Heinrich Schliemann uncovered deep burial chambers at Mycenae. His discoveries even included a human skull wearing a gold death mask that resulted in the archaeologist declaring, “I have gazed upon the face of Agamemnon.” Although modern technology now dates the mask as being from 1600 BC – predating the Trojan War by 400 years – the artifact is still known as the “Mask of Agamemnon” and was a centerpiece of The Greeks: Agamemnon to Alexander the Great exhibit along with other items uncovered by Schliemann within the burial tombs of Mycenae.

While Agamemnon sits on one end of the historical spectrum, on the other resides Alexander the Great. The son of King Philip II of Macedon – who unified Greece through a series of military victories and strategic alliances – Alexander went even further than his father by conquering a large portion of the ancient world, influencing an untold number of civilizations and achieving immortality in the process.

The Greeks: Agamemnon to Alexander the Great included a marble bust of Alexander from the third century BC on loan from the Archaeological Museum of Pella, the ancient Greek city where he was born. “In this depiction, a number of details, supported by rare physical descriptions of Alexander from ancient writings, make it possible to recognize him,” the exhibit stated. “The slight tilt of his head, the arrangement of his hair, his lack of beard – unusual for kings of this period – and his upward glance. The rendering of his hair, his slightly opened mouth, and the working of the marble result in a portrait that is both realistic and idealized.”

In addition to his real-world accomplishments, Alexander the Great also served as the boyhood idol of Adrian Veidt, the superhero Ozymandias and central figure from Alan Moore’s graphic novel Watchmen. At the age of seventeen, Veidt embarked on a vision quest that followed the route of conquest traveled by Alexander over two thousand years earlier, but his visit to Egypt resulted in Adrian Veidt finding a new hero to emulate in the pharaoh Ramesses II.
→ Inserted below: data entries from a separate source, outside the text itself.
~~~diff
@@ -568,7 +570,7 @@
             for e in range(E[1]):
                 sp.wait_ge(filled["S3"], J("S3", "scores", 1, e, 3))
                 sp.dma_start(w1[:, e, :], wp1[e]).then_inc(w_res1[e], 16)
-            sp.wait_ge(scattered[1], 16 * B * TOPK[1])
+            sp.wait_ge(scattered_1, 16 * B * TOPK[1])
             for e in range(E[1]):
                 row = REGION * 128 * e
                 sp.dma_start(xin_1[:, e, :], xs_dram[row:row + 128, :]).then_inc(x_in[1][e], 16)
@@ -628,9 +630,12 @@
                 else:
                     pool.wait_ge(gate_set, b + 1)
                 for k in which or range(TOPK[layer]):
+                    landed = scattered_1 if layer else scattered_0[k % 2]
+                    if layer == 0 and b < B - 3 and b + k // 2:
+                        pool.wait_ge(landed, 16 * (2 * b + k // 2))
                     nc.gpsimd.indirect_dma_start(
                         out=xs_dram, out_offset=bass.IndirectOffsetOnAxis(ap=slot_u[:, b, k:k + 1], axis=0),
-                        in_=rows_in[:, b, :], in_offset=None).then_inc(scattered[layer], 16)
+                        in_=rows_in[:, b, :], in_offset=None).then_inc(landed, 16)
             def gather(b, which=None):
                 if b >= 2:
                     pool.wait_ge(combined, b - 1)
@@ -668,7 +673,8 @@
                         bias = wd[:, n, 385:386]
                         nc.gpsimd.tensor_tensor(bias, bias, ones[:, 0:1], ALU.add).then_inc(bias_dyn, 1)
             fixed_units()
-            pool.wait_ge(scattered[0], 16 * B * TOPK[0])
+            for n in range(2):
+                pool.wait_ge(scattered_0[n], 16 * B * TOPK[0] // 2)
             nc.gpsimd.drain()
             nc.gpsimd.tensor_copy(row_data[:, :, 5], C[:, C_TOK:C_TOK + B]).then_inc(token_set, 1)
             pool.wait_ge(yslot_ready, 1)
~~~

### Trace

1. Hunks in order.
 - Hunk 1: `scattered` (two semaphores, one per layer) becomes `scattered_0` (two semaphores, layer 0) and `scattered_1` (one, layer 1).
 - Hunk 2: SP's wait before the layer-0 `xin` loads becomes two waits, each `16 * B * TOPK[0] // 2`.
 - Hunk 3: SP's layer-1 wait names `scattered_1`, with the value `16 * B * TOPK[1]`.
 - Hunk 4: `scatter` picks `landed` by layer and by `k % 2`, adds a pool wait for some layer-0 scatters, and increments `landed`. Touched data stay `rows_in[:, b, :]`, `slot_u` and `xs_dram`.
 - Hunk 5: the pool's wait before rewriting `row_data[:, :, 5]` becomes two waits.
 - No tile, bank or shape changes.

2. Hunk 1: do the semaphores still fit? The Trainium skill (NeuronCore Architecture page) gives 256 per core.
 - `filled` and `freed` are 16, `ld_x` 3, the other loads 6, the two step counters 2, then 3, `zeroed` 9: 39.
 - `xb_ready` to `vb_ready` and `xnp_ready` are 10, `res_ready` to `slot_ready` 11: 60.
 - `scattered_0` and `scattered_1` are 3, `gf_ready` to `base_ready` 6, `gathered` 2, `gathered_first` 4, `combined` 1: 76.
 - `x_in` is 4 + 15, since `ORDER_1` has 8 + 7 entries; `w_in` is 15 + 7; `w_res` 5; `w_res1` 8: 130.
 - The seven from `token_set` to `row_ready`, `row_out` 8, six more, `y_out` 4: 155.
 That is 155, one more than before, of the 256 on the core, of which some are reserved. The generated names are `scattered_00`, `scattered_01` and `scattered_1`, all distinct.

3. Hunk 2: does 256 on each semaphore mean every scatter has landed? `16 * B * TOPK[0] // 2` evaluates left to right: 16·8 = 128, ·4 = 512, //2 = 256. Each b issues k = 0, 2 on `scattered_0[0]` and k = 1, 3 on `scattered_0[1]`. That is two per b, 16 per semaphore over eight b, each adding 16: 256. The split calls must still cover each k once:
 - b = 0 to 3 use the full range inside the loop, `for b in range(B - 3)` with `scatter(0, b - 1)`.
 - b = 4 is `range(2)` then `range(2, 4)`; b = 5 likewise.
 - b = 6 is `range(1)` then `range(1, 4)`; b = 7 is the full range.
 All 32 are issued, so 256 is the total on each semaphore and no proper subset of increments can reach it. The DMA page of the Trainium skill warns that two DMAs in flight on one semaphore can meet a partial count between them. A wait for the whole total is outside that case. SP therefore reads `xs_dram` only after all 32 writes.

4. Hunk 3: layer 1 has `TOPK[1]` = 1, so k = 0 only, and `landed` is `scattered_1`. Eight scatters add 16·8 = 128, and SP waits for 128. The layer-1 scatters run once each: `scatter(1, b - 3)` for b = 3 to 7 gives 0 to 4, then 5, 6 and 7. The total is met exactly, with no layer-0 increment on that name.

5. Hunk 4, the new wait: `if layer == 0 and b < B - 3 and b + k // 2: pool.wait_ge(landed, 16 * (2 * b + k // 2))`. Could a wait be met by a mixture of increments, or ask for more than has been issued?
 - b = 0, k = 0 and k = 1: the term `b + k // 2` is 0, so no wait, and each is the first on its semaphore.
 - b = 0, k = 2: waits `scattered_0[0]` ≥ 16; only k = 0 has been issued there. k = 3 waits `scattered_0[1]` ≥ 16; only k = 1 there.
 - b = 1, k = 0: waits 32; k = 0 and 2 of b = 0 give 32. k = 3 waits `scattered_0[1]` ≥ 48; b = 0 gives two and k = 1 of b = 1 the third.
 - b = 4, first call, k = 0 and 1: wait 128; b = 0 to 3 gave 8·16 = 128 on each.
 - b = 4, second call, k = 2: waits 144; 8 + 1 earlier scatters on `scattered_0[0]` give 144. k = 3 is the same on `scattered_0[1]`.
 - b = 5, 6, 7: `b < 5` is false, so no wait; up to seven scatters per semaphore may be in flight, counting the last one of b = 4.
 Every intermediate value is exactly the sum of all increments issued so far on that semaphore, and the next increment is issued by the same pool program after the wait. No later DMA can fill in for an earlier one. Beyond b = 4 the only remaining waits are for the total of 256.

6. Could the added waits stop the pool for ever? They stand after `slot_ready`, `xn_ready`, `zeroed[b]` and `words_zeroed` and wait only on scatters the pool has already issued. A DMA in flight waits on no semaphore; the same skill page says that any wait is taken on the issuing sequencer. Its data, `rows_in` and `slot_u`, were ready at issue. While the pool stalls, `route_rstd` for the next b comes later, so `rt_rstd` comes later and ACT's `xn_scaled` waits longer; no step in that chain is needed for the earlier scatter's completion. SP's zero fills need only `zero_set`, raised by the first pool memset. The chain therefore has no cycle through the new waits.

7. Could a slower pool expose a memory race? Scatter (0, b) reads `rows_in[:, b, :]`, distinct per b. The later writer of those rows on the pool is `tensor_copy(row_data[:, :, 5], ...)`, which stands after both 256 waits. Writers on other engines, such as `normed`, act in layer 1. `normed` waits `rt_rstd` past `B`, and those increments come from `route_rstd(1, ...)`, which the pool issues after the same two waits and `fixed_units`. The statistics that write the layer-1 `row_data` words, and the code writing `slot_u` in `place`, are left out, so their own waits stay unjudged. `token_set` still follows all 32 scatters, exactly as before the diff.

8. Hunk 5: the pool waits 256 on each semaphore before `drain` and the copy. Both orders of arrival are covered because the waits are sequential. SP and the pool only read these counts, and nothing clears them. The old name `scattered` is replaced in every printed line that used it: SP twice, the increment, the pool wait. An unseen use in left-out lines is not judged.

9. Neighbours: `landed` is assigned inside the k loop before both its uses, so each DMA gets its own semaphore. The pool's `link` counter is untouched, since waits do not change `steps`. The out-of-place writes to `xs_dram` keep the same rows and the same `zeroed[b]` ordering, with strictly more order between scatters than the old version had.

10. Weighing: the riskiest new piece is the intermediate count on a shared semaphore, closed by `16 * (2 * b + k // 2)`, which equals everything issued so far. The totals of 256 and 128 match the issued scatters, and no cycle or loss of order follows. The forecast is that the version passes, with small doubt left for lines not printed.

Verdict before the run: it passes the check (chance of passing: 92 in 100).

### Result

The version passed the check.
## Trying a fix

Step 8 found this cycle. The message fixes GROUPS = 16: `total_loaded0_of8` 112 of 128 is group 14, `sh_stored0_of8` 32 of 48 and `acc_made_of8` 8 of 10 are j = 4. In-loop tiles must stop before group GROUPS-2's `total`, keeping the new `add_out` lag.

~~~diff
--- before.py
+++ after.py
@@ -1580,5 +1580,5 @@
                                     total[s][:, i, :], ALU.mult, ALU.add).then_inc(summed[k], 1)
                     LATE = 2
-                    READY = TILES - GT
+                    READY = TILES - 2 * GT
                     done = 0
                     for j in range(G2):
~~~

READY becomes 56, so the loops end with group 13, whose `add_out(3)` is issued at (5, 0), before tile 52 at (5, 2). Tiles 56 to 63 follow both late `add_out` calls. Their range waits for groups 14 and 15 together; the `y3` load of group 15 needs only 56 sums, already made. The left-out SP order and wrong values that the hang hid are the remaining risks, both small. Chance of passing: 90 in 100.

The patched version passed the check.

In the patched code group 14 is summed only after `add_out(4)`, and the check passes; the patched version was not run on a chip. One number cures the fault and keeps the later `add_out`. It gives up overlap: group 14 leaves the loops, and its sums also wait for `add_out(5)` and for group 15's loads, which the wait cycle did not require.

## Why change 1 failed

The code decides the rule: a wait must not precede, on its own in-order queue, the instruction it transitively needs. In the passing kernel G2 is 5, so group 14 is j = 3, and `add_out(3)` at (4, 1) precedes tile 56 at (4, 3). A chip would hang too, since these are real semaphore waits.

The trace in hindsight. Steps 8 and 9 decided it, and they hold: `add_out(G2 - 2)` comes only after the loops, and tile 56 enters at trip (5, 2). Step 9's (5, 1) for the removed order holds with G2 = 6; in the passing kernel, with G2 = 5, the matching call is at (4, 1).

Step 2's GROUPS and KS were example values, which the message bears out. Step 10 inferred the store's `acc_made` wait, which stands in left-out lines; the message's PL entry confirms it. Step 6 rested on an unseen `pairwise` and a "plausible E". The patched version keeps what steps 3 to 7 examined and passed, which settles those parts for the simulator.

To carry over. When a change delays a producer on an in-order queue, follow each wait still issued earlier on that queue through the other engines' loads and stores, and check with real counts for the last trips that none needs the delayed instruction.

In between the reigns of Agamemnon and Alexander the Great lies one of the most influential time periods in Western history. It was during this Classical Age that the city of Athens rose to prominence and the first experiments with democracy were undertaken. Athens was also the home of such giants of philosophy as Socrates, Plato, and Aristotle, and it was the era in which the first Olympics were held and the Greek soldier Pheidippides famously ran the 26 miles that separated the battlefield of Marathon from Athens.
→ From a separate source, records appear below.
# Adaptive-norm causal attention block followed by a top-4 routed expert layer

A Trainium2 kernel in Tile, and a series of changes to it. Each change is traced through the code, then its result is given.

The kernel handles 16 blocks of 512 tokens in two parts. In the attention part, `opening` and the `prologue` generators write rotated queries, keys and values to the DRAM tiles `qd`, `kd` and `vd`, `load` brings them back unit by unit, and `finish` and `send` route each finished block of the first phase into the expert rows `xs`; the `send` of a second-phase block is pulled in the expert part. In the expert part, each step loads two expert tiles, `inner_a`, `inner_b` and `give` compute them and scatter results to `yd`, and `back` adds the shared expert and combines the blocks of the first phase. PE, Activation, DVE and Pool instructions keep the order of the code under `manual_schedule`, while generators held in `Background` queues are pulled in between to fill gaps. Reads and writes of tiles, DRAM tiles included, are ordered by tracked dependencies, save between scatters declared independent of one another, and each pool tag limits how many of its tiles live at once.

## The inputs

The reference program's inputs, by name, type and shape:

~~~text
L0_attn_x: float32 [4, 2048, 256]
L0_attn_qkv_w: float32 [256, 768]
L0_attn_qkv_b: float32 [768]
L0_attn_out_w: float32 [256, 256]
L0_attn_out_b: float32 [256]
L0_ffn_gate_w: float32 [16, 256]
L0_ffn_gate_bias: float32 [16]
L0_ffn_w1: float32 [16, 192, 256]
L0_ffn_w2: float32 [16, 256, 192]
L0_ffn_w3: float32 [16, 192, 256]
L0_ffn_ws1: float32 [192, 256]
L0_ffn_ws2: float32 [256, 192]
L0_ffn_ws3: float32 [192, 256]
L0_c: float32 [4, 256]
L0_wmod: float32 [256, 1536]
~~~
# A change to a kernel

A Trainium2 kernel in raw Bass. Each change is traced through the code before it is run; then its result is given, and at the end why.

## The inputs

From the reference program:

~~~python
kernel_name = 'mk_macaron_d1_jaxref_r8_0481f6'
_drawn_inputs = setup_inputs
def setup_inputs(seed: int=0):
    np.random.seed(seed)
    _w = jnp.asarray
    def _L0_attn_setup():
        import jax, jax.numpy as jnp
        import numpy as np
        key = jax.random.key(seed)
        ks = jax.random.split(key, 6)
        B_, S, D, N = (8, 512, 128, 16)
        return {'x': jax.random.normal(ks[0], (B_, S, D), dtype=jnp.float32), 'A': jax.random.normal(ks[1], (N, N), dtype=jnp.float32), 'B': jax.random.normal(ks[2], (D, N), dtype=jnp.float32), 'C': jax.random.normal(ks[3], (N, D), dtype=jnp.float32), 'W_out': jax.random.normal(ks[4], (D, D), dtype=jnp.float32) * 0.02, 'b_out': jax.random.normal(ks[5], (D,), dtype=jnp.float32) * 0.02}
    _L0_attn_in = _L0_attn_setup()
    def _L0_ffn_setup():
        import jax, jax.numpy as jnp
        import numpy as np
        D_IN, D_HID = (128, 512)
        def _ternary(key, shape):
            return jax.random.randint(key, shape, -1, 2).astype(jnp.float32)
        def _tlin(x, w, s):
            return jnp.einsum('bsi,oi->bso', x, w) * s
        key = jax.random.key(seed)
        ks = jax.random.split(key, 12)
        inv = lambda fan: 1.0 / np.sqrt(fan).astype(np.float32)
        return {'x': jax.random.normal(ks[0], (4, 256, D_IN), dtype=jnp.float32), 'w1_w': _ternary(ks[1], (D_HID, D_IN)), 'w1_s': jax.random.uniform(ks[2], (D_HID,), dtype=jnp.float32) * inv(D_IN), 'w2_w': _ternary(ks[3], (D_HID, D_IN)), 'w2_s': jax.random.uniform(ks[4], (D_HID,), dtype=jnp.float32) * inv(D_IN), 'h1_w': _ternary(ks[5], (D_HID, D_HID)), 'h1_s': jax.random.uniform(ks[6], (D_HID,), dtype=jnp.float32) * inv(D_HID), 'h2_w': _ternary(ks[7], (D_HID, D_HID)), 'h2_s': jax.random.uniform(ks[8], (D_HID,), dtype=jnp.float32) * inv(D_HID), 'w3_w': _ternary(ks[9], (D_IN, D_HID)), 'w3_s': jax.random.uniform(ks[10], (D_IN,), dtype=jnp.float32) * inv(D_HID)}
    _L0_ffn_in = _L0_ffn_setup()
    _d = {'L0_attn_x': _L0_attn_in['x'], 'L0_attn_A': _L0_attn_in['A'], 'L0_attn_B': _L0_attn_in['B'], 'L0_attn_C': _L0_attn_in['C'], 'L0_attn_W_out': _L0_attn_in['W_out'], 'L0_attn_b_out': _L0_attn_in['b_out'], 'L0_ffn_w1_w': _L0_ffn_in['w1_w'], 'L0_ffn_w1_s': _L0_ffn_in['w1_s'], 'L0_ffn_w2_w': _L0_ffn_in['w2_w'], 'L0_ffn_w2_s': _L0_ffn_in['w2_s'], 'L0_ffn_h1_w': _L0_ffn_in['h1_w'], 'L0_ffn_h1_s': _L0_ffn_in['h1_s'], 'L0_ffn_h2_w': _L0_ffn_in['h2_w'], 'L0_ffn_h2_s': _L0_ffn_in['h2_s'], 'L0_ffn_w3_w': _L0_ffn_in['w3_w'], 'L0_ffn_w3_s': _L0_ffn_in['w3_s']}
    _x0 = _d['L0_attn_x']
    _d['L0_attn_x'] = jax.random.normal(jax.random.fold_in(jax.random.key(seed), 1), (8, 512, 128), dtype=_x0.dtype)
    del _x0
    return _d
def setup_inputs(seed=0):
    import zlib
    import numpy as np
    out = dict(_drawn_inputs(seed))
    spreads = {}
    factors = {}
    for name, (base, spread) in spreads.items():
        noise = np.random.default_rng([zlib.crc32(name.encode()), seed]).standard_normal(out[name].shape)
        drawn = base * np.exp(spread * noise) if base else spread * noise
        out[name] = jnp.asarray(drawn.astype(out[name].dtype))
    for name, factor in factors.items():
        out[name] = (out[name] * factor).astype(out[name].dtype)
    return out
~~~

As with Alexander the Great, The Greeks exhibit featured marble busts of these legendary figures, including not only Plato and Aristotle but Homer, who transcribed the oral traditions of The Iliad and The Odyssey into the written word. Surrounded by statues and vases, golden wreaths and theater masks, their images tell the story of not only an ancient civilization but the gods and goddesses, heroes and heroines, and kings and queens that are both mythical and legendary.
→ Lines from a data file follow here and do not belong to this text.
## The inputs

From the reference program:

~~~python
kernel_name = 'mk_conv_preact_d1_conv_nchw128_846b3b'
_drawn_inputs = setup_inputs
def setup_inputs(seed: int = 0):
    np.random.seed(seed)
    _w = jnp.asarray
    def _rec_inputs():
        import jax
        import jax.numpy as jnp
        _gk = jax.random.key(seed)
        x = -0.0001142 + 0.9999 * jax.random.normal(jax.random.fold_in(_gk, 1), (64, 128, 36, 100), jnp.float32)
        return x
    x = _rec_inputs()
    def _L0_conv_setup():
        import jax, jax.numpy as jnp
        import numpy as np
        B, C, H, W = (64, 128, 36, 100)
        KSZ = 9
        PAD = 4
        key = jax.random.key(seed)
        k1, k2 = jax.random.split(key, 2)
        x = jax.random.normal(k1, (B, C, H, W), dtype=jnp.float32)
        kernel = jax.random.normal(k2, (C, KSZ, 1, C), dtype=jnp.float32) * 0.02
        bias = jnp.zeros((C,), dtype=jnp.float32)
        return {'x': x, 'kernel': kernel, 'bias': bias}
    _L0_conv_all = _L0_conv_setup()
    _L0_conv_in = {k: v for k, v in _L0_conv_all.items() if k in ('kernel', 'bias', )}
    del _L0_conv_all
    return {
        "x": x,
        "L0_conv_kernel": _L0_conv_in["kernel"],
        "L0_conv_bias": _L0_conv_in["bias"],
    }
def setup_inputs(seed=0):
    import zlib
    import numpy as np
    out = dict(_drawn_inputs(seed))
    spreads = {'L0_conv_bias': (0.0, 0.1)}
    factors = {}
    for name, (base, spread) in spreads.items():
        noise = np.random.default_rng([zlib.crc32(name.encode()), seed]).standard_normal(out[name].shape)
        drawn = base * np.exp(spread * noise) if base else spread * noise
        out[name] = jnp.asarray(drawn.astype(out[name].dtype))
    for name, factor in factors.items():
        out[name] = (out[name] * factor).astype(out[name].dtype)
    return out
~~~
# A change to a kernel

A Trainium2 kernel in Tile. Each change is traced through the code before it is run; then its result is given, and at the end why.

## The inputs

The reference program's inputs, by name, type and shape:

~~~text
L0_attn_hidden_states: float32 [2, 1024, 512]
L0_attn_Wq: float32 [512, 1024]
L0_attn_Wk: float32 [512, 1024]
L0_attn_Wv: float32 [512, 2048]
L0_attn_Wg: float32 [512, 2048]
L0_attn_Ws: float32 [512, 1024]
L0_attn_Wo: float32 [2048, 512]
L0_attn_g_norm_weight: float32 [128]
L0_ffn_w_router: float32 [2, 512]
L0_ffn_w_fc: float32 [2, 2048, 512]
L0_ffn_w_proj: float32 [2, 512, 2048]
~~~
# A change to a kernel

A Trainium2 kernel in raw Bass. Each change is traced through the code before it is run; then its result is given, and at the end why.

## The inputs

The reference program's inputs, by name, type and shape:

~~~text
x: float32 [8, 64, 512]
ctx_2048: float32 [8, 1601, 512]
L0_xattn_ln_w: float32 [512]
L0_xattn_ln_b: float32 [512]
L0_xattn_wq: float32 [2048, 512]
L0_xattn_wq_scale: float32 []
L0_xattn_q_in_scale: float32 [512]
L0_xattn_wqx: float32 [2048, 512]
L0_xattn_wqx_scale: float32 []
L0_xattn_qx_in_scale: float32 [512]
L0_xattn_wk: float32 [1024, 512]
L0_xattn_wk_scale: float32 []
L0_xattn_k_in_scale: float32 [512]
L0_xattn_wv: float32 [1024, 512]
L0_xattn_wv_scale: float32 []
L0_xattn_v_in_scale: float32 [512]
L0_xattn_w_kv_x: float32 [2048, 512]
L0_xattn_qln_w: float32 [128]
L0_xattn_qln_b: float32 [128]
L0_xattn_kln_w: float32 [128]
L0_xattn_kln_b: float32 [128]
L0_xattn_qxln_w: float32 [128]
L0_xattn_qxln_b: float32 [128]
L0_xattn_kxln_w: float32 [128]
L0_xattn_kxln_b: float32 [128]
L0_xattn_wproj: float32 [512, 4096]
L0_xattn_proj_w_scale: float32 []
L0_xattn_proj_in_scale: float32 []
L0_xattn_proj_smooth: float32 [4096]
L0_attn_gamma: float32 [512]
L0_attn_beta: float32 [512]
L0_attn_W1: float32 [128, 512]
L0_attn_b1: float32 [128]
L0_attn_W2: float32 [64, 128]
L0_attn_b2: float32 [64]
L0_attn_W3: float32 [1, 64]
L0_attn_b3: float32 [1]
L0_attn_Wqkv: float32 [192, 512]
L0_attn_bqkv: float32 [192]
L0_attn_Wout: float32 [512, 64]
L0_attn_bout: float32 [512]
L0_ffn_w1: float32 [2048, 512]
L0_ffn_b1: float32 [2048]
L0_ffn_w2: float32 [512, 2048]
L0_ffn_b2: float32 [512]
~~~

Western civilization as we know it emerged from Ancient Greece – and one can’t help but notice an influence on comic book characters and contemporary Geek Cultural as well. From superheroes who resemble the heroes and heroines of Greek mythology, epic narratives similar to The Iliad and The Odyssey, and the influence of kings like Agamemnon and Alexander the Great, the Greeks and the Geeks have more in common than one may realize, with links that date back millenniums.